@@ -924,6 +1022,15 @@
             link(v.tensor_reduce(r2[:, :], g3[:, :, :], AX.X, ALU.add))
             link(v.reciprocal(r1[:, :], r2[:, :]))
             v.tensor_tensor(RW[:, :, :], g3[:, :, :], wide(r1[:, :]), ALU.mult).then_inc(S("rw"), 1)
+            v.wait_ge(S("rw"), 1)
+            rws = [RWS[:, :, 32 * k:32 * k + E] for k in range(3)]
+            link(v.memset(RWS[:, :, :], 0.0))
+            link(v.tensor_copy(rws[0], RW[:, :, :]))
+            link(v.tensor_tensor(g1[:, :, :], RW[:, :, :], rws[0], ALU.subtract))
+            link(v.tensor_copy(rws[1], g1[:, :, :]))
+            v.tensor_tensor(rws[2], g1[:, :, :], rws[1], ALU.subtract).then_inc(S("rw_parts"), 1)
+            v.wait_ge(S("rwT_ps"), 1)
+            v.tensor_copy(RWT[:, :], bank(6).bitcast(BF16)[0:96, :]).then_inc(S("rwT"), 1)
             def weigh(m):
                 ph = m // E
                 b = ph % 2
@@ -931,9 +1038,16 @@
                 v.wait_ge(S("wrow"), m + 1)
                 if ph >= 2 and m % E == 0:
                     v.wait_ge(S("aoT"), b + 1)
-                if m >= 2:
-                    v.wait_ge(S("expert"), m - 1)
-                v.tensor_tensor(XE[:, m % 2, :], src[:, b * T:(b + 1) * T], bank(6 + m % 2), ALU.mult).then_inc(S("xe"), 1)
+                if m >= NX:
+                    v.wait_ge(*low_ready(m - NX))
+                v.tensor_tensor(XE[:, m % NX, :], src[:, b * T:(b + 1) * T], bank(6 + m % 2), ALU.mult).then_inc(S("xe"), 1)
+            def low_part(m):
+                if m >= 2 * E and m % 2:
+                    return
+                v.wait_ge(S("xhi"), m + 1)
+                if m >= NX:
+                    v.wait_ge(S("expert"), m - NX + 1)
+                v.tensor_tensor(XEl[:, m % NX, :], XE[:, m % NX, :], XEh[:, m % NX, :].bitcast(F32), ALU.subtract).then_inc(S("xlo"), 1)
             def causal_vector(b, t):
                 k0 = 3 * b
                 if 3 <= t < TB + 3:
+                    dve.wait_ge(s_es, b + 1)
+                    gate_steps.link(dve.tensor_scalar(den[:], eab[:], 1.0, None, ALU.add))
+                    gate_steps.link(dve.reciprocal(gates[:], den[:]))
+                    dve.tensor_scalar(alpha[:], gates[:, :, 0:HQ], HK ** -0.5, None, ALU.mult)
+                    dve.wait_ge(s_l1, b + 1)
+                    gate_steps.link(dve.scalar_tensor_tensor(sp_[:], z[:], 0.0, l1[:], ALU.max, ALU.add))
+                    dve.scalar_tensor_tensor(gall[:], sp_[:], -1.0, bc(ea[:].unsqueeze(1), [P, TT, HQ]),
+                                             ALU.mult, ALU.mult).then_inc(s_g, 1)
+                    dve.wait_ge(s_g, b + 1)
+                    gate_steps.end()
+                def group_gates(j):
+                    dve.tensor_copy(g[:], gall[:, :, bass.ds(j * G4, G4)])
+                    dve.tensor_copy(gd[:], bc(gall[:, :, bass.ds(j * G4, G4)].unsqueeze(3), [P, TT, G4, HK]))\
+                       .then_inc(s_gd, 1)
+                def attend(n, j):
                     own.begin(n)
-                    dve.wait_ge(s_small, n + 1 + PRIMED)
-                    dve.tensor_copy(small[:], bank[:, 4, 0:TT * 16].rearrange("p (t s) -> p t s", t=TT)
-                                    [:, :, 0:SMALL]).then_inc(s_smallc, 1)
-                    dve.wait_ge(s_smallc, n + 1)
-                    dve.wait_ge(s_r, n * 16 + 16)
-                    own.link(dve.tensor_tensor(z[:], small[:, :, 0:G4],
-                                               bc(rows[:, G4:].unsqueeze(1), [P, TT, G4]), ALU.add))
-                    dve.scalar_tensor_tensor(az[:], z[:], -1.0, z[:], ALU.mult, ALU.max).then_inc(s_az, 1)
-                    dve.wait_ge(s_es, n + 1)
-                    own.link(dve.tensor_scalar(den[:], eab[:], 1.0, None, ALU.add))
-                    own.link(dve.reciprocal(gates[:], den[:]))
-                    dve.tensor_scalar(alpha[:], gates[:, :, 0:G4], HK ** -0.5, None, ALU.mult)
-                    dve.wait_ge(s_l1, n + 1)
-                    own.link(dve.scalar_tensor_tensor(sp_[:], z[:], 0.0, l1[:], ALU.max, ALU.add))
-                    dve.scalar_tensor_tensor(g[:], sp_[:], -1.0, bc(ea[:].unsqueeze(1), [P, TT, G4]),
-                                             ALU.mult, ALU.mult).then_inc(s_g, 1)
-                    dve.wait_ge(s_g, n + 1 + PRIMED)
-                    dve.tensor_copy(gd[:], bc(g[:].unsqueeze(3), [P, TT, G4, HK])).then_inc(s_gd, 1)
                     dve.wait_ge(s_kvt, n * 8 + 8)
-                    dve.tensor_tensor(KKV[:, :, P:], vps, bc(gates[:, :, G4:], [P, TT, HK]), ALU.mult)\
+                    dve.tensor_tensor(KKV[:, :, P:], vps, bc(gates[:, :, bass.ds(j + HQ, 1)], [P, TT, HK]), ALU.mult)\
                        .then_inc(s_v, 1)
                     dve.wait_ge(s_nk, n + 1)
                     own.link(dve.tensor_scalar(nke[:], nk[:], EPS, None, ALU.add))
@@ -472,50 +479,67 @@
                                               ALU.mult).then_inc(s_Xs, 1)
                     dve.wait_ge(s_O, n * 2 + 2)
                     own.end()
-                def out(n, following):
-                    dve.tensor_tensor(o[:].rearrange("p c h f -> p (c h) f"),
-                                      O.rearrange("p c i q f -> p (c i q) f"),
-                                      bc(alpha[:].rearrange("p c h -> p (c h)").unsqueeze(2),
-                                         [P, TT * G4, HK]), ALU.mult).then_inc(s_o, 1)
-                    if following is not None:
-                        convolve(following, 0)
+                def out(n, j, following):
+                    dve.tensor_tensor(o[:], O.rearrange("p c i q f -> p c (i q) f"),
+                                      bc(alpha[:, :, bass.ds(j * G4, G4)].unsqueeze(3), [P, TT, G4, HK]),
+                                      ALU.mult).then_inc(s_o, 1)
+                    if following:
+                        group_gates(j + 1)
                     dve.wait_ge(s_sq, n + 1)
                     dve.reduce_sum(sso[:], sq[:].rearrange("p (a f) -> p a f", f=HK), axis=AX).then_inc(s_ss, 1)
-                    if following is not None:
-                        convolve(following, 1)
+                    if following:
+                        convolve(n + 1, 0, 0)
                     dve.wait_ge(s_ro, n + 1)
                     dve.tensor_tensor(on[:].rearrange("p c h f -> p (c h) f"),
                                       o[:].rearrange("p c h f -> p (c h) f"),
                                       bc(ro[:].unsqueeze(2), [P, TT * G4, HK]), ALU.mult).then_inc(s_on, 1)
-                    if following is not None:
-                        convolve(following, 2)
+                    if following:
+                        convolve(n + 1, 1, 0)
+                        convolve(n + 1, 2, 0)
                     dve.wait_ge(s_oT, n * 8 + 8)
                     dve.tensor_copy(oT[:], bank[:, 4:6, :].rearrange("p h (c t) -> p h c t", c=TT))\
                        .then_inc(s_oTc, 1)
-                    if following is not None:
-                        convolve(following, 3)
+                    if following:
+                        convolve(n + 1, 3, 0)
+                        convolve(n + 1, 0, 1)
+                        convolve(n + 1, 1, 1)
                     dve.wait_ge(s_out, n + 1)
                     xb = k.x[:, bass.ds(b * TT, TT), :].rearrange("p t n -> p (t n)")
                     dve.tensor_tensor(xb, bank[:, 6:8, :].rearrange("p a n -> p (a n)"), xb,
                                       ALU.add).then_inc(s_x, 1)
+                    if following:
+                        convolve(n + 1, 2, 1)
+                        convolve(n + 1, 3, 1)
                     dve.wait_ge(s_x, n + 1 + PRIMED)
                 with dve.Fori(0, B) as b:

Work instructions
Your answer should be the lines of the listing above between the line holding "bank[:, 4, 0:TT" and the line holding "dve.wait_ge(s_g, n + 1 + PRIMED)", inclusive, restated word for word and alone.

Exercise solution
-                    dve.tensor_copy(small[:], bank[:, 4, 0:TT * 16].rearrange("p (t s) -> p t s", t=TT)
-                                    [:, :, 0:SMALL]).then_inc(s_smallc, 1)
-                    dve.wait_ge(s_smallc, n + 1)
-                    dve.wait_ge(s_r, n * 16 + 16)
-                    own.link(dve.tensor_tensor(z[:], small[:, :, 0:G4],
-                                               bc(rows[:, G4:].unsqueeze(1), [P, TT, G4]), ALU.add))
-                    dve.scalar_tensor_tensor(az[:], z[:], -1.0, z[:], ALU.mult, ALU.max).then_inc(s_az, 1)
-                    dve.wait_ge(s_es, n + 1)
-                    own.link(dve.tensor_scalar(den[:], eab[:], 1.0, None, ALU.add))
-                    own.link(dve.reciprocal(gates[:], den[:]))
-                    dve.tensor_scalar(alpha[:], gates[:, :, 0:G4], HK ** -0.5, None, ALU.mult)
-                    dve.wait_ge(s_l1, n + 1)
-                    own.link(dve.scalar_tensor_tensor(sp_[:], z[:], 0.0, l1[:], ALU.max, ALU.add))
-                    dve.scalar_tensor_tensor(g[:], sp_[:], -1.0, bc(ea[:].unsqueeze(1), [P, TT, G4]),
-                                             ALU.mult, ALU.mult).then_inc(s_g, 1)
-                    dve.wait_ge(s_g, n + 1 + PRIMED)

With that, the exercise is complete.